I want to inquire the possibility of creating a two dimensional array in Fortran with variable size of columns which is possible in other languages.
Do we have alternative solution to using a derived type for the purpose? For example,
type VarSizedArray integer, allocatable :: col(:) end type VarSizedArray type(VarSizedArray),allocatable :: row(:) allocate(row(2)) allocate(row(1).col(1)) allocate(row(2).col(2)) row(1).col(1) = 11 row(2).col(1) = 21 row(2).col(2) = 22 print*, row(1) print*, row(2)
Thank you very much Arjen.
I just did not want to miss the chance of using a shorter way. Sometimes performance is comparable in the way you implement some parts of the code. I always have the notion that the more primitive a data type is, the better is the performance. (might be a false belief) And, final reason is that alternative solutions come up in time by the people I work with, I am surprised being not aware since because I had made my way with a solution I think that could be the only way.
In your example, you are using an array of arrays. Perhaps a better and more efficient way of doing this would be to use only 2 arrays. The first one stores all the values, and the second one indicates where the values for each row start.

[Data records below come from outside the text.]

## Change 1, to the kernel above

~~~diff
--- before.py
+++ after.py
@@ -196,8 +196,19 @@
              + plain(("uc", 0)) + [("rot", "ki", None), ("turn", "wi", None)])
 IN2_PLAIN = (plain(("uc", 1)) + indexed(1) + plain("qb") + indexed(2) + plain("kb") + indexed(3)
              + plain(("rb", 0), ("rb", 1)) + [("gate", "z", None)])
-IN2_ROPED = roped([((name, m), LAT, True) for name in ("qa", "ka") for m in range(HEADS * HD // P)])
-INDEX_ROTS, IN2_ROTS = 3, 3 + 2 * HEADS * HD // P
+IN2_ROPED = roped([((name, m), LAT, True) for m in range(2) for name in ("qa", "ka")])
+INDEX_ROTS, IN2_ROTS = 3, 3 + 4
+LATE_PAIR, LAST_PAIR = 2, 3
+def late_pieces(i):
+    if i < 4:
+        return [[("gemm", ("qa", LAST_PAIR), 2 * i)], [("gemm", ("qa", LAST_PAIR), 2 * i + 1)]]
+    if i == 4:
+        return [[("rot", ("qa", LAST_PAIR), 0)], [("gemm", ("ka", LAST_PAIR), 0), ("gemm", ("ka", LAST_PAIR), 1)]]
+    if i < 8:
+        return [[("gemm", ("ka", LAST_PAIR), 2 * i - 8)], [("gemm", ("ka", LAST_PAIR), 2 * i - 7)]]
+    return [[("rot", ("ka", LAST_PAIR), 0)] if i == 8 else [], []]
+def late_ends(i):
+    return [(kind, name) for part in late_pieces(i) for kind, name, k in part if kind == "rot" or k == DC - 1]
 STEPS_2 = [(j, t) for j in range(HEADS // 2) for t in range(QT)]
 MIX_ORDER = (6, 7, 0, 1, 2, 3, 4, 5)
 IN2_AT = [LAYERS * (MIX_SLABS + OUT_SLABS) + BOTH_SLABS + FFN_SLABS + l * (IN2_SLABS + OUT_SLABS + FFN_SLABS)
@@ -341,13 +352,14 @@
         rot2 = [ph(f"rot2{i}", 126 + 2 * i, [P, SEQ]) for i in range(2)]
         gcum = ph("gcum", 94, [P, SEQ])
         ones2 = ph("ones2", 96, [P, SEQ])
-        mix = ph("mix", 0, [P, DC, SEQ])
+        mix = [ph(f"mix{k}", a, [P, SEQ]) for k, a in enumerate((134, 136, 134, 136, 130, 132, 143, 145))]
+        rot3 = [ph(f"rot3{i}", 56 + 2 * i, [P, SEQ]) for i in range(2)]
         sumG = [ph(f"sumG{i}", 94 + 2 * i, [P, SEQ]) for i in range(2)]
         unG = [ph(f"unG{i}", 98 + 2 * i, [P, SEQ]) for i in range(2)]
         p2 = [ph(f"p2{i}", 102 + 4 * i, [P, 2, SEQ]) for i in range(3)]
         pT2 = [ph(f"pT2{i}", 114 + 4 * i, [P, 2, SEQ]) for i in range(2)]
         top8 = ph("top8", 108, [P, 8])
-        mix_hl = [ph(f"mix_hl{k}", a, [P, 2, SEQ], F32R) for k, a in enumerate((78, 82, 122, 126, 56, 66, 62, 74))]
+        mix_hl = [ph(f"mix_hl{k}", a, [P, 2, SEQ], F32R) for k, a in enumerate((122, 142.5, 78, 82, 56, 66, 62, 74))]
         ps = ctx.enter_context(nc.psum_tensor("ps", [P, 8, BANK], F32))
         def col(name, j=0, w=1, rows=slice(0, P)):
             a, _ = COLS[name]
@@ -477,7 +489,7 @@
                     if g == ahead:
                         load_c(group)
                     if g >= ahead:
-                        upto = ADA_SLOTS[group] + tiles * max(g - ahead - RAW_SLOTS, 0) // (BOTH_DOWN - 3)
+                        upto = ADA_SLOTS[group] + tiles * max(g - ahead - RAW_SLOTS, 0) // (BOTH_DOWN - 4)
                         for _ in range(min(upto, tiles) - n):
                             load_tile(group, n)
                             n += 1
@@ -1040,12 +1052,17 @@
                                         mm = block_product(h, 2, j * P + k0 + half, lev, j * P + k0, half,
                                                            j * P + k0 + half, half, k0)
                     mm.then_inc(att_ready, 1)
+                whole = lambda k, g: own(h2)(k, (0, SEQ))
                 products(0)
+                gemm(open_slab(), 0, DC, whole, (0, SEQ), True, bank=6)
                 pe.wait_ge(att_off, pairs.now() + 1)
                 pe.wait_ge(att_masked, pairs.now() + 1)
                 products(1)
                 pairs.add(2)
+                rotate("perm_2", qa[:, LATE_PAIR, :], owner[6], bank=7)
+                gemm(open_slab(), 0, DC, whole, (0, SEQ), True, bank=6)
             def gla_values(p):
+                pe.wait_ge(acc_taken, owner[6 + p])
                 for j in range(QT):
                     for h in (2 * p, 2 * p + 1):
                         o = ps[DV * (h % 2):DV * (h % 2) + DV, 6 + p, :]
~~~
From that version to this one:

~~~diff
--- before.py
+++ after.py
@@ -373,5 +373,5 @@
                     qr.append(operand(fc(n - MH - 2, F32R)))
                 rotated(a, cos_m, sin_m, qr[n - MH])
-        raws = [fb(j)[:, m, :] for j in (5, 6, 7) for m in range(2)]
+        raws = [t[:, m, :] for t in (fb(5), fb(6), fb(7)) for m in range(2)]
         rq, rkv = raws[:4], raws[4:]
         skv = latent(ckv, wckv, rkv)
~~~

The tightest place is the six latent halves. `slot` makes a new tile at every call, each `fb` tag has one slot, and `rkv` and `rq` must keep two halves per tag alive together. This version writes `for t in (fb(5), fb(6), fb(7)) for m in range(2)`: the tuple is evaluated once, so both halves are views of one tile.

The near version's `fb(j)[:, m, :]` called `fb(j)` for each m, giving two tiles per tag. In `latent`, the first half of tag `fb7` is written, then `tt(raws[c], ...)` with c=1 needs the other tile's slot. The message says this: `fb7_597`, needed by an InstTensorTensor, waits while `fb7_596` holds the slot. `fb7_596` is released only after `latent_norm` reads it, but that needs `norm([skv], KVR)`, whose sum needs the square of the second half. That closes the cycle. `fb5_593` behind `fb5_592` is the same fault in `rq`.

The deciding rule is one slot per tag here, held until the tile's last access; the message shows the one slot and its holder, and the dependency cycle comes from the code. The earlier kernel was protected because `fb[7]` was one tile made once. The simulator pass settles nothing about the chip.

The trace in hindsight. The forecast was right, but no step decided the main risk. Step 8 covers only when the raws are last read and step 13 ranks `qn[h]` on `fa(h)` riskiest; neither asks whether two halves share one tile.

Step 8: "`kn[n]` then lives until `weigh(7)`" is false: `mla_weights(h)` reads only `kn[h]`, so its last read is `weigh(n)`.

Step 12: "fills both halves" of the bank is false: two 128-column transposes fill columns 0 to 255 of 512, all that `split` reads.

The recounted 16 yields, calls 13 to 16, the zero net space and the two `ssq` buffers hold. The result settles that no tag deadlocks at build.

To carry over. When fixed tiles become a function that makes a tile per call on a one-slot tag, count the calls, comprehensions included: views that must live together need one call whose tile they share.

program test2d implicit none integer,allocatable:: val(:) integer,allocatable:: rowptr(:) integer nnz, nrow, i, j1,j2 nrow = 2 ! total number of rows nnz = 3 ! total number of values for all rows allocate( val(nnz), rowptr(nrow+1) ) val = [ 11, 21, 22 ] rowptr = [ 1, 2, 4 ] do i = 1, nrow j1 = rowptr(i) j2 = rowptr(i+1) - 1 print*, val( j1 : j2 ) end do stop end program test2d
Thank you Roman. I can't free up my mind from the physics of the problem when implementing it in a program. This reveals the fact for me that every problem needs further elaboration for internal storage and computational performance after the definition of the physics.
Your suggestion opens up some other possibilities for my problem. I will share some performance results as soon as I find time to prepare a preliminary implementation.
Another alternative is to use an ordinary two-dimensional array where the second dimension is equal to the maximum you need and use a parallel array holding the second dimension per row. Something like (inspired by Roman's example):
program test2db implicit none integer,allocatable:: val(:,:) integer,allocatable:: rowlen(:) integer maxrowlength, nrow, i, jmax nrow = 2 ! total number of rows maxrowlength = 2 ! maximum length of the row allocate( val(nrow,maxrowlength), rowlen(nrow) ) val = reshape( [ 11, 21, 22, 0 ], [nrow, maxrowlength] ) rowlen = [ 2, 1 ] do i = 1, nrow jmax = rowlen(i) print*, val( i, 1 : jmax ) end do stop end program test2db
You waste some memory of course, but addressing the rows is slightly simpler. It might be faster as well, as the section of the array you need is more predictable. But whether that is an advantage in practice is an aspect that needs to be measured, not divined.
There may or may not be some issues with both Roman's and Arjen's suggestions with large datasets.
Arjen is using a rectangular array to hold sparse data. This may induce memory capacity issues for very large datasets. Roman's method is not subject to this (over allocation) issue.
Both solutions require knowing the entire array size prior to allocation whereas in the original proposal (#1) you only have to determine the next row size. Prior to selecting method, considerations regarding memory capacity and initial allocation need to be made.
Both methods can be aided by helper functions that return element reference and row reference. Column reference could return an array of integers holding the linear indexes in Roman's suggestion, but for sparse arrays you would need to specify value to use for missing elements (0.0, NaN, -n, ...)
Arjen, Jim thanks for your contributions.
Arjen, I used your suggestion on a 2D solver once in a while. I liked it since it was close to physical definition of the problem. In exchange of avoiding some functions or some further thoughts on the computer implementation, I struggled a lot with indices with the problem physics in mind.
I am going to stick to Roman's suggestion and decided to order data that helps me avoid second dimension for most of the solutions.
Jim, I think it does not matter to know the size of the data before hand, it is always possible to insert or append.
And also if the data is ordered, original typed solution has a better pointer alternative which will not be better that Roman's suggestion that reduces into 1D array.